Lawmakers inside the Swiss House of Representatives
Several lawmakers have expressed the need for parliament to have a say in the government decision last Sunday to free up billions of francs to ensure liquidity for the merged banks. Keystone / Anthony Anex

Over a quarter of the members of Switzerland’s House of Representatives have requested – and now obtained – an extraordinary session to discuss the government-backed purchase of Credit Suisse by rival bank UBS.

The session will take place during the sitting of parliament that begins on April 11, the parliamentary services office announced on Tuesday. While details are still to be worked out, the session will begin in the Senate.

Most of the major parties across the political spectrum – the Social Democrats, the Radical-Liberals, the Centre and the Green Party – had expressed the urgent need to hold an extraordinary debate.
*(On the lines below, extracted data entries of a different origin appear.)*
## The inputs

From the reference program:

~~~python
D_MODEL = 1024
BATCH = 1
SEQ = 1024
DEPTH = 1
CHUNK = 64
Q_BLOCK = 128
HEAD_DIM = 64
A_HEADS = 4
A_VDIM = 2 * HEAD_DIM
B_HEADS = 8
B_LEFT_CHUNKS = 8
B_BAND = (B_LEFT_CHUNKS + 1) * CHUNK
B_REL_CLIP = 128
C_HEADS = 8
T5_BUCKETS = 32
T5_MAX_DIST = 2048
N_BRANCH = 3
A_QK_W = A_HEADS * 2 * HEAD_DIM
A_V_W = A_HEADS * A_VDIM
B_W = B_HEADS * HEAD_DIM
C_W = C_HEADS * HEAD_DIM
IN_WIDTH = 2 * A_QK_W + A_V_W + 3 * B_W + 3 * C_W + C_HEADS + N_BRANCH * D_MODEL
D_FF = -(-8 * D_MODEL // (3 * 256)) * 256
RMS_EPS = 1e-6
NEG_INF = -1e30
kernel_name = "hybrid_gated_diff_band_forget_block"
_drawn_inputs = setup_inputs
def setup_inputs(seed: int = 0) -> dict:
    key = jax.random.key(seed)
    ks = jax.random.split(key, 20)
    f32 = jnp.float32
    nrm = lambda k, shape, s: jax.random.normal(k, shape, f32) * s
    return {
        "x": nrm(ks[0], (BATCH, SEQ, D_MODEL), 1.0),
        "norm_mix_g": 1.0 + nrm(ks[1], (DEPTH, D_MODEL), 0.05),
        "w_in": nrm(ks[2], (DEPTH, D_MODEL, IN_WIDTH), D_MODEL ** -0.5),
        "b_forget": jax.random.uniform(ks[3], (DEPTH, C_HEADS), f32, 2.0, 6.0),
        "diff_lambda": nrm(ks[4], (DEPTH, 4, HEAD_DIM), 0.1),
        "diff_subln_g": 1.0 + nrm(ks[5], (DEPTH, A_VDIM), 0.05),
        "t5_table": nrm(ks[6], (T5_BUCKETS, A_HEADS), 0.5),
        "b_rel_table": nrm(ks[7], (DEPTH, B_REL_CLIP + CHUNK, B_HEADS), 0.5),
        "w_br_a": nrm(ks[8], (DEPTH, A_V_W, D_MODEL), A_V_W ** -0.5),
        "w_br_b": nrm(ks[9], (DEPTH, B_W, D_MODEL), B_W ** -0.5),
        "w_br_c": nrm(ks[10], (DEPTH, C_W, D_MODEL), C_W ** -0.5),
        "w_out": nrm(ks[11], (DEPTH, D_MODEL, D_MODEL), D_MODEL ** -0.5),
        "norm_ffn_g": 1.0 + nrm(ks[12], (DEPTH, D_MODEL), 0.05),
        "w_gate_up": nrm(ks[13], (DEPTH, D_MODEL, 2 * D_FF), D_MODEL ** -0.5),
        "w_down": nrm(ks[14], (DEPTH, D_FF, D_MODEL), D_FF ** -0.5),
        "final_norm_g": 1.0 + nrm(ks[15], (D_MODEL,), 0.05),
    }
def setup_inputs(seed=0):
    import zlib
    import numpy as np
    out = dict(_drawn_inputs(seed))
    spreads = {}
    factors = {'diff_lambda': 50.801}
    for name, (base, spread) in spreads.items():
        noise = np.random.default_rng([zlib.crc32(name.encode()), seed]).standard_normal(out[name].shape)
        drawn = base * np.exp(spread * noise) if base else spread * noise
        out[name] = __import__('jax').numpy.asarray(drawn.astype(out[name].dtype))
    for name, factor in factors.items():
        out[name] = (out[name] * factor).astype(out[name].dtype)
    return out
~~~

+ How the political parties reacted to the rescue merger

Under the deal agreed on Sunday for UBS to buy up Credit Suisse, the Swiss National Bank will print up to CHF100 billion ($108 billion) to ensure enough liquidity for the merged banks. The government also agreed to absorb up to CHF9 billion of potential UBS losses.

Several lawmakers expressed the need for parliament to have a say in such an important decision. According to parliamentary regulations, if an urgent public commitment exceeds CHF500 million, just a quarter of members of one of the houses can request that an extraordinary session be held.

Among the questions lawmakers plan to raise is whether a parliamentary commission of inquiry should convene to determine who should be held responsible for the collapse of the country’s second-largest bank, an idea that the Radicals and some on the left support, but which could prove difficult to set up.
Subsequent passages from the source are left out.